Crash reporting feature - design discussion
Open source disk encryption with strong security for the Paranoid
Brought to you by:
idrassi
Menu
▾
▴
(the original thread where this started can be found at https://sourceforge.net/p/veracrypt/discussion/general/thread/3903ea9e97/)
As requested by @idrassi, a system should be implemented, that collects VC crash reports and makes them available for usage by the developer team.
The requirements are loosely defined as:
"What is needed is a webpage (in PHP, for example) that would gather this information and store it in a database in a usable format. An admin interface should allow exploration of the entries in the database and the ability to export them.
Additionally, the webpage should include protection against spam and DOS attacks."
"Concerning the crash reporting mechanism, it collects the following information:
It's important to note that no personal information is included in the crash reports. The call stack captured is purely technical and does not contain any user data.
That being said, the server will naturally receive the user's IP address as part of the HTTP request. However, this IP address should not be stored in the database to protect user privacy. At the same time, implementing rate limiting or other mechanisms based on IP addresses would be a necessary step to protect against potential DOS attacks or spam submissions.

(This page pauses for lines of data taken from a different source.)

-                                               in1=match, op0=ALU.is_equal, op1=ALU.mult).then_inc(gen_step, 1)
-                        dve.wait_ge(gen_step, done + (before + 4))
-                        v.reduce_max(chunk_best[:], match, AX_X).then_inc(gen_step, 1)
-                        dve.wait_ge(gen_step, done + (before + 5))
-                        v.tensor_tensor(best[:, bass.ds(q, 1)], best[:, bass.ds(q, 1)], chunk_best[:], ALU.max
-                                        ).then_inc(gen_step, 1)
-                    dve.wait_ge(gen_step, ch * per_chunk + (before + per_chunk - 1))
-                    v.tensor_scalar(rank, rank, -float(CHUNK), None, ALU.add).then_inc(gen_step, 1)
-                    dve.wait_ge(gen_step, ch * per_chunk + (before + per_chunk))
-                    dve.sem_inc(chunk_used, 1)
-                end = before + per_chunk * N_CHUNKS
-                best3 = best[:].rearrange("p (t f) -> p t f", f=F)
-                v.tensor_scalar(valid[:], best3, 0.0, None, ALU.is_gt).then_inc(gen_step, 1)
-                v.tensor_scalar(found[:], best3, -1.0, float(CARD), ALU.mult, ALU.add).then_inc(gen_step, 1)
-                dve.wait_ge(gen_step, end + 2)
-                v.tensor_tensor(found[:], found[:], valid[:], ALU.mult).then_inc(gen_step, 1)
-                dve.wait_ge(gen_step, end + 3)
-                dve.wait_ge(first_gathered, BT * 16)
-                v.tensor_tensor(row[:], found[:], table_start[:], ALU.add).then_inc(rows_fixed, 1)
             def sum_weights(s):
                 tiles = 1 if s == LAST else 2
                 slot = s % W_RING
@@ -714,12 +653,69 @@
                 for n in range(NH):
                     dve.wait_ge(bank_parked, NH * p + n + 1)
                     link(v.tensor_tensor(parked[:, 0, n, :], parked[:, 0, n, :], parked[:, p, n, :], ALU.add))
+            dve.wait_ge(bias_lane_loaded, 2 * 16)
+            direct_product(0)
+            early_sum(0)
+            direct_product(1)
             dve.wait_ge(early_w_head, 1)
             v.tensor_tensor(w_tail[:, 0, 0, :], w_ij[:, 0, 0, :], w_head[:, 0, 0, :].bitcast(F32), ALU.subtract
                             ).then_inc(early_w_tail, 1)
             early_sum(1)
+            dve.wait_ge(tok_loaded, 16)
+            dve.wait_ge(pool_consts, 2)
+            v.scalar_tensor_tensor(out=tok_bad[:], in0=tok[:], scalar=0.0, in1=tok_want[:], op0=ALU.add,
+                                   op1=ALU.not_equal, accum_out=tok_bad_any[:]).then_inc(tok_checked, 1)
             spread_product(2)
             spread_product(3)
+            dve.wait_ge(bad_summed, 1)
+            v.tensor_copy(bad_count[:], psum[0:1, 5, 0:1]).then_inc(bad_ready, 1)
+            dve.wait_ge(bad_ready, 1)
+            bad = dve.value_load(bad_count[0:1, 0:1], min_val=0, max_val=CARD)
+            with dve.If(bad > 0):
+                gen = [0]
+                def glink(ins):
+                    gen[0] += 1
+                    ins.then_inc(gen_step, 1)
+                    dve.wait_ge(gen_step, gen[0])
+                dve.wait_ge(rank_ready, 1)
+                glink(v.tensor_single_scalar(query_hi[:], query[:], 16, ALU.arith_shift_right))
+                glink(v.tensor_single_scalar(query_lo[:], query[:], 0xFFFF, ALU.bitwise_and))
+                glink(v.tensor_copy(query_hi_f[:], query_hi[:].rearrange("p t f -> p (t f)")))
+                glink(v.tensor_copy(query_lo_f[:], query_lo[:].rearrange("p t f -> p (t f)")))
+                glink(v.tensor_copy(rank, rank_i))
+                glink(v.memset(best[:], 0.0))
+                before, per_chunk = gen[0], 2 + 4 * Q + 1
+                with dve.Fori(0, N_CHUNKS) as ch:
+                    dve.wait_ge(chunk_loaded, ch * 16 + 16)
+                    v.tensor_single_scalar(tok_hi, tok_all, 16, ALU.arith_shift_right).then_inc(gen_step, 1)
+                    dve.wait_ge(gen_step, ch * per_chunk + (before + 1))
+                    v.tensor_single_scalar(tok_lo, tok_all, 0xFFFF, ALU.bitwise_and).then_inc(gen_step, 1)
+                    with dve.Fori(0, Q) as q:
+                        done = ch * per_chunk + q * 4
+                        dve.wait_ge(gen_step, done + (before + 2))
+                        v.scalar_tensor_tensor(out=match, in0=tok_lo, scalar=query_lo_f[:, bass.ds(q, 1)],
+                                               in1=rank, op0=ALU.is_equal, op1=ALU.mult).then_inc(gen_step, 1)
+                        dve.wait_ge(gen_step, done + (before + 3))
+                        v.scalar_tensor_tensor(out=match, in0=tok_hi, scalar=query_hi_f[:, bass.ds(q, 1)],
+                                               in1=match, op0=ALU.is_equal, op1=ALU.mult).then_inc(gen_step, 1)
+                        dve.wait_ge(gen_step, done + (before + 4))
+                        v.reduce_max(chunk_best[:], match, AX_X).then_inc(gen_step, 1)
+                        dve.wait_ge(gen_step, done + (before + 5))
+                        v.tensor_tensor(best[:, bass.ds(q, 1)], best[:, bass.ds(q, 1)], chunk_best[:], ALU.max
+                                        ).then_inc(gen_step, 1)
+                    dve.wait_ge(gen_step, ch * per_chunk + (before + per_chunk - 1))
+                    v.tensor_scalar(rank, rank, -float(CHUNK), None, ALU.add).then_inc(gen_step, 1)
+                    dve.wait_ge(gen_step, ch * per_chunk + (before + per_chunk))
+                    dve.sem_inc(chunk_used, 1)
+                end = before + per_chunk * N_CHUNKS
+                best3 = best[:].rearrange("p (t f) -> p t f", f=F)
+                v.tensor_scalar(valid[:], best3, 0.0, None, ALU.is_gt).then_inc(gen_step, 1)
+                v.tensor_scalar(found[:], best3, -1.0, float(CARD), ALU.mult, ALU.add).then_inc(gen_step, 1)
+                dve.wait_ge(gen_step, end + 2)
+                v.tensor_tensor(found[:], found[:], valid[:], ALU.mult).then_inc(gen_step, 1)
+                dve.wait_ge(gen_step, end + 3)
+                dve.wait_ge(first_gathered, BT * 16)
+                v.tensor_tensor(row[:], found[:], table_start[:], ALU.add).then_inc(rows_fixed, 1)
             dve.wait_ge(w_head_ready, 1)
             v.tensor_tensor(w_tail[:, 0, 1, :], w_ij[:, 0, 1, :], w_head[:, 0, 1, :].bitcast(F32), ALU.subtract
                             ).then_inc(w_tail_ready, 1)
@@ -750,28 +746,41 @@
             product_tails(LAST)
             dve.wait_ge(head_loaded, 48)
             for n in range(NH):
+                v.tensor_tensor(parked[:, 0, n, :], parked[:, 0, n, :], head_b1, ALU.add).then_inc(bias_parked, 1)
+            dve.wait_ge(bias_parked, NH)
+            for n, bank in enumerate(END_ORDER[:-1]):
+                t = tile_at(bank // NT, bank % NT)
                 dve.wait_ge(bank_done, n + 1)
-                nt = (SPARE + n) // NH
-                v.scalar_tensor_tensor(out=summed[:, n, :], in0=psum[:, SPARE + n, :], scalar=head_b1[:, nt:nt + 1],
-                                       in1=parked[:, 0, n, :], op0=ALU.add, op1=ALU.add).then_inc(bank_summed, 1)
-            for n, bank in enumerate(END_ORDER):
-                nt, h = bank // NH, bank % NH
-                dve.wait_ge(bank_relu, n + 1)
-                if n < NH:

At this stage, I think the primary focus should be on:
"
Last edit: Gaetano Giunta 2024-09-02
@idrassi first round of questions:
As for sketching out the implementation, my personal preference is for:
- implement in PHP, using Symfony components: stable tech, with a foreseeable long support window, well known and easy to pick up. 2nd choice: Django
- postgresql db for storage (alternative: elastic or solr)
- a docker + docker-compose environment to ease deployment of test/staging environments - not really necessary, as php/nginx/pgsql are easy to deploy standalone, but it is nice to have a fully automated way to set up the environment)
- debian or ubuntu base os for the container images
The database design so far would be 1 table, with possibly reference tables for those values which can only have values within a predefined set. All of the values you mentioned above seem to be "loose" enough to require a varchar field, with possibly the call-stack data requiring a text field. I'd add a timestamp column, and a checksum column, storing a hash of the data, which could be used to help alleviate the issue of dupes.
Another question: is it worth investing time in the investigation of existing projects/libraries which might implement this, or is it desirable to keep the external code to a minimum, and have it fully built in-house (eg. for auditability purposes)?
@ggiunta: Here are my answers:
Hosting: VeraCrypt website is hosted on a dedicated server, and the crash reporting will be hosted on the same server. This ensures easy management and integration with existing infrastructure.
Authentication/Authorization: There should be a mechanism to define the administrator credentials during the first installation. Afterward, the administrator can add extra accounts. A simple authentication mechanism based on MySQL or SQLite, stored securely on the server, is sufficient. Passwords should be hashed and salted for security.
Search Interface: A simple search interface is sufficient, with basic filtering options.
Protection Against Spam/Bots: To protect against spam and bots, we should implement a submission confirmation page along with protective mechanisms like CAPTCHA and rate limiting. While IP addresses won't be stored to maintain privacy, IP-based throttling can still be used to prevent abuse.
Verification of Crash Reports: Since VeraCrypt is open source, anyone can build their own binary, so we cannot ensure that crash reports come exclusively from official VeraCrypt binaries.
Repository: I will create a specific repository dedicated to this web app since it is not directly linked to the main VeraCrypt software.
Implementation Preferences:
External Code: I prefer to keep external code to a minimum, favoring a simple and self-contained implementation. However, if there are lightweight libraries or tools that can enhance specific functionalities without adding unnecessary complexity, I'm open to considering them.
Idea: Using checksums to detect duplicate submissions will help detect similar crash reports.
Last edit: Mounir IDRASSI 2024-09-03
I recommend using the cloudflare.com client certificate feature, which can block malicious commits based on the certificate.
To be honest, I'd rather go either with the Symfony Microkernel Trait, or, maybe better, with plain old everything-from-scratch php.
It's not that I have a grudge with Slim, but, given the requirements so far, I see little value in using micro-frameworks, as routing will be extremely simple, dependency injection too, and configuration management reduced to wrapping access to a few env vars. As for logging, a simple class implementing psr/log can do.
I'd go for PDO for accessing the DB, trying to keep the SQL as portable as possible.
Also, I prefer the stability/maintenance pledges of the Symfony team to the ones from Slim.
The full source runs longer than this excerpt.